Radiation Epidemiology Branch, National Cancer Institute, Bethesda, MD, 20892-9778, USA.
Radiation Epidemiology Branch, Division of Cancer Epidemiology and Genetics, Department of Health and Human Services, National Cancer Institute, National Institutes of Health, 9609 Medical Center Drive, Bethesda, MD, 20892-9778, USA.
Sci Rep. 2022 Sep 6;12(1):15113. doi: 10.1038/s41598-022-19281-7.

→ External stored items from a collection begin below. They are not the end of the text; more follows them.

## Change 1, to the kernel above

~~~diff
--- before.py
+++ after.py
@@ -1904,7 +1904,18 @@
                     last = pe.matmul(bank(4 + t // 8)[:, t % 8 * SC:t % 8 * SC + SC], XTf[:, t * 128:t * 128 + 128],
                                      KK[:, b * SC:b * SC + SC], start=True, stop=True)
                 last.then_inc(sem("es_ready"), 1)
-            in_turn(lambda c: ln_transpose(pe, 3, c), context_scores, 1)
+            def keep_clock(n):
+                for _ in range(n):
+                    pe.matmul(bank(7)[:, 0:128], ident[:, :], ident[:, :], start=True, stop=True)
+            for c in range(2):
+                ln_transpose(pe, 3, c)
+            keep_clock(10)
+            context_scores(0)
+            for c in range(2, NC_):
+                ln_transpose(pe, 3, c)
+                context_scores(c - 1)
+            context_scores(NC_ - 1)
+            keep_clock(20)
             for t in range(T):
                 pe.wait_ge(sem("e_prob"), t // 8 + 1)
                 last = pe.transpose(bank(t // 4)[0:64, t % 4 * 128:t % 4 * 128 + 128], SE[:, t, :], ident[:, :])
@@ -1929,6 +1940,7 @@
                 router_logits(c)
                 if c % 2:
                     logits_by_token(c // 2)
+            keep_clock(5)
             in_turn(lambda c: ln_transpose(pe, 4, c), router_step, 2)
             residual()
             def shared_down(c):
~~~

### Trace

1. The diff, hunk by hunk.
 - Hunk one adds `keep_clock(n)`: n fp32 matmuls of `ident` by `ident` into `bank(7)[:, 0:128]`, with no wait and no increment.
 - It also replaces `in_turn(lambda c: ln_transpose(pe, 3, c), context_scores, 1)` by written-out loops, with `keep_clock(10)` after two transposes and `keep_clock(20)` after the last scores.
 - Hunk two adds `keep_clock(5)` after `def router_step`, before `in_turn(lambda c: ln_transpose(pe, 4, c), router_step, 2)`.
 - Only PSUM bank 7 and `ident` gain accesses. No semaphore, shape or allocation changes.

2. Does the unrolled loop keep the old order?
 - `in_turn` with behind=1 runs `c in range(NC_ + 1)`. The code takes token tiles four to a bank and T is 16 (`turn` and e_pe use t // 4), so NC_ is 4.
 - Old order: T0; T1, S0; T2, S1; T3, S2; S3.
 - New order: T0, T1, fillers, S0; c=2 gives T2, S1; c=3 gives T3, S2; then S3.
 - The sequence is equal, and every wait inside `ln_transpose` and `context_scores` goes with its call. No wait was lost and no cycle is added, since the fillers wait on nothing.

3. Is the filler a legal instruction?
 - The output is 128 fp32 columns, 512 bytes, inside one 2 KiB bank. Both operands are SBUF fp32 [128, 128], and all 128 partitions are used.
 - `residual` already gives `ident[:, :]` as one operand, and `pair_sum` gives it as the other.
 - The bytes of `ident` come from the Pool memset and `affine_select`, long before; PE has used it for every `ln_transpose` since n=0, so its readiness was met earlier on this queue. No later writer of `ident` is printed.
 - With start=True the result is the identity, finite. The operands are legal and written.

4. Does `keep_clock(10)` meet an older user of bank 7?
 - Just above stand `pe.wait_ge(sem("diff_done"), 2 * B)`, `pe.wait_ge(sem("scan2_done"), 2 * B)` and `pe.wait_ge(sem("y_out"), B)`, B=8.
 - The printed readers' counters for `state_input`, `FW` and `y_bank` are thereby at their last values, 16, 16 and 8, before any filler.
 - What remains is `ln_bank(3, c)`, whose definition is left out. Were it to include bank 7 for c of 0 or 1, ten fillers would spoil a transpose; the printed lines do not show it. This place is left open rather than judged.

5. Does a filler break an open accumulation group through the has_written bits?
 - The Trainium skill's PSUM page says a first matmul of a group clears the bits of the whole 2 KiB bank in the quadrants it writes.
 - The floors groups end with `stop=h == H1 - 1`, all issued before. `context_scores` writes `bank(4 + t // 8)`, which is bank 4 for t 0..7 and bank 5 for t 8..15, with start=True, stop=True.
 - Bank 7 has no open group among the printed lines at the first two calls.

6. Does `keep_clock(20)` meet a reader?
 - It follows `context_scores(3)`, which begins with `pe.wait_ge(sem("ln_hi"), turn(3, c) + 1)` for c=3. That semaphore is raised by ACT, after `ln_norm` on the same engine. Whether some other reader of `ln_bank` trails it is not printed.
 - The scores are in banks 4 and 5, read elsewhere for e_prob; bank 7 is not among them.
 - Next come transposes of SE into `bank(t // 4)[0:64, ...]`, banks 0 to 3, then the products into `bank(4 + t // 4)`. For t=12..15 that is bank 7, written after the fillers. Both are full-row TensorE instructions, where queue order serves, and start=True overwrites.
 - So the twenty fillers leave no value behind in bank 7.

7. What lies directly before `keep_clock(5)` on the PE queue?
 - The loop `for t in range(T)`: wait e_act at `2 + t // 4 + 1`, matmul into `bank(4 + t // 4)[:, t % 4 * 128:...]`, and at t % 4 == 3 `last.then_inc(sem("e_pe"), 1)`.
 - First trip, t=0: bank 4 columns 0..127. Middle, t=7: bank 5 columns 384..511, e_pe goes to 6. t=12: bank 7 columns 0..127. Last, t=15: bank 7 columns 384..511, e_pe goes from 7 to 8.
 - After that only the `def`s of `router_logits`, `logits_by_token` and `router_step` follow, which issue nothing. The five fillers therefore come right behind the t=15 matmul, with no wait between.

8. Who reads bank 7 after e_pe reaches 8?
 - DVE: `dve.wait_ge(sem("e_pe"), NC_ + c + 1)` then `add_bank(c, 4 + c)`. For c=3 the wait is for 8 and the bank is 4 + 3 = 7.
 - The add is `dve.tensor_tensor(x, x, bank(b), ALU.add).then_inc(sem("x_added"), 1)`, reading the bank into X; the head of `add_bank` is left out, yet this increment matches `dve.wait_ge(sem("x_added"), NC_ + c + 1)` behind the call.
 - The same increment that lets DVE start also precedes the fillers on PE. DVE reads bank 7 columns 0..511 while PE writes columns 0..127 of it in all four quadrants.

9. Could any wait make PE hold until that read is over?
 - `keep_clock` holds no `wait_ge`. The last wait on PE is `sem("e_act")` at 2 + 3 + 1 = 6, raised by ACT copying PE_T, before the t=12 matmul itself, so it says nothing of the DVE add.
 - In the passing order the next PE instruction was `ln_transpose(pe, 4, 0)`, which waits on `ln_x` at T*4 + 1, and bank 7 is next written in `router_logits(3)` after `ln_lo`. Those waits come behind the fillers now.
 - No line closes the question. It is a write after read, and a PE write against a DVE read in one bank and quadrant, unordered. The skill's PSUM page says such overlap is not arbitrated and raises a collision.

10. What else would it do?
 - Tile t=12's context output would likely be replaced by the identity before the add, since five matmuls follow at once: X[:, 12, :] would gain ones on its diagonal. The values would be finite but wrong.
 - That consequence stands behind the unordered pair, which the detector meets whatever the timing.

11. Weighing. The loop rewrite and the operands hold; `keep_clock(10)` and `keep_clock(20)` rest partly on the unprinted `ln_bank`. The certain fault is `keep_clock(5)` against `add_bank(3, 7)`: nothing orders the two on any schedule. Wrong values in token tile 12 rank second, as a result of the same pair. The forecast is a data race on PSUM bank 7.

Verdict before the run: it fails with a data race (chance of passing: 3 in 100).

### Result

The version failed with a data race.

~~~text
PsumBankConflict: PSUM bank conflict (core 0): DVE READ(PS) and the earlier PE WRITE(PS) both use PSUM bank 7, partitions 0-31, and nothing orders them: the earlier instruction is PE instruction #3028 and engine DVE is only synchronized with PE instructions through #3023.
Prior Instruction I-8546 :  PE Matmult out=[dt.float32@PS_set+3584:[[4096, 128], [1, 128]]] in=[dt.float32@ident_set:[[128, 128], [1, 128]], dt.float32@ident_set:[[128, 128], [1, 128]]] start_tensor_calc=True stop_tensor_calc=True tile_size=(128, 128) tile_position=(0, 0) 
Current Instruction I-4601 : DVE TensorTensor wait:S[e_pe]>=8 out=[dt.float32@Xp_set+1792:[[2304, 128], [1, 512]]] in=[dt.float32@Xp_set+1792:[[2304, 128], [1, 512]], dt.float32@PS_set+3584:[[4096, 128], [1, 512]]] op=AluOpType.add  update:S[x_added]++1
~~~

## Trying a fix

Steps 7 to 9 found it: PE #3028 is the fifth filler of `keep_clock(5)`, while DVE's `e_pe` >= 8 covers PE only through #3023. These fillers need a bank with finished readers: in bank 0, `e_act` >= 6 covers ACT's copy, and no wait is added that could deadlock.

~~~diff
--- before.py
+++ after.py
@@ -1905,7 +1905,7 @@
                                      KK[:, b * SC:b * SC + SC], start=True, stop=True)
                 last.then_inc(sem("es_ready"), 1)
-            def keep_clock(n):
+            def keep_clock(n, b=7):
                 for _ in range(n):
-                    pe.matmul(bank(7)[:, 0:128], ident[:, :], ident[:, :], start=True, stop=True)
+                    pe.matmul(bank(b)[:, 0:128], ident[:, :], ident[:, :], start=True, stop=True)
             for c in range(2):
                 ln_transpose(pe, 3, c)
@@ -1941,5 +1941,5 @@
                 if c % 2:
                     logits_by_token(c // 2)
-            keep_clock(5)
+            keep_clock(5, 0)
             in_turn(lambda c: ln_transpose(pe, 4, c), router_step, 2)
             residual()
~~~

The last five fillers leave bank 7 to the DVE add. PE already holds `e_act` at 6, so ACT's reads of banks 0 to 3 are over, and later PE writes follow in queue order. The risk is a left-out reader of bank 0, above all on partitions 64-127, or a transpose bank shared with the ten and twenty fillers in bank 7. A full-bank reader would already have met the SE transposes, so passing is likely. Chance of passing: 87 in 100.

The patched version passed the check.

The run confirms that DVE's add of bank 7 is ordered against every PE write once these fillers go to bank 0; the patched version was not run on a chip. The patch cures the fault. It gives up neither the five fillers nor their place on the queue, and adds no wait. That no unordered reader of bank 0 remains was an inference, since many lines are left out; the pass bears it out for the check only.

Random forests are a popular type of machine learning model, which are relatively robust to overfitting, unlike some other machine learning models, and adequately capture non-linear relationships between an outcome of interest and multiple independent variables. There are relatively few adjustable hyperparameters in the standard random forest models, among them the minimum size of the terminal nodes on each tree. The usual stopping rule, as proposed by Breiman, stops tree expansion by limiting the size of the parent nodes, so that a node cannot be split if it has less than a specified number of observations. Recently an alternative stopping criterion has been proposed, stopping tree expansion so that all terminal nodes have at least a minimum number of observations. The present paper proposes three generalisations of this idea, limiting the growth in regression random forests, based on the variance, range, or inter-centile range. The new approaches are applied to diabetes data obtained from the National Health and Nutrition Examination Survey and four other datasets (Tasmanian Abalone data, Boston Housing crime rate data, Los Angeles ozone concentration data, MIT servo data). Empirical analysis presented herein demonstrate that the new stopping rules yield competitive mean square prediction error to standard random forest models. In general, use of the intercentile range statistic to control tree expansion yields much less variation in mean square prediction error, and mean square prediction error is also closer to the optimal. The Fortran code developed is provided in the Supplementary Material.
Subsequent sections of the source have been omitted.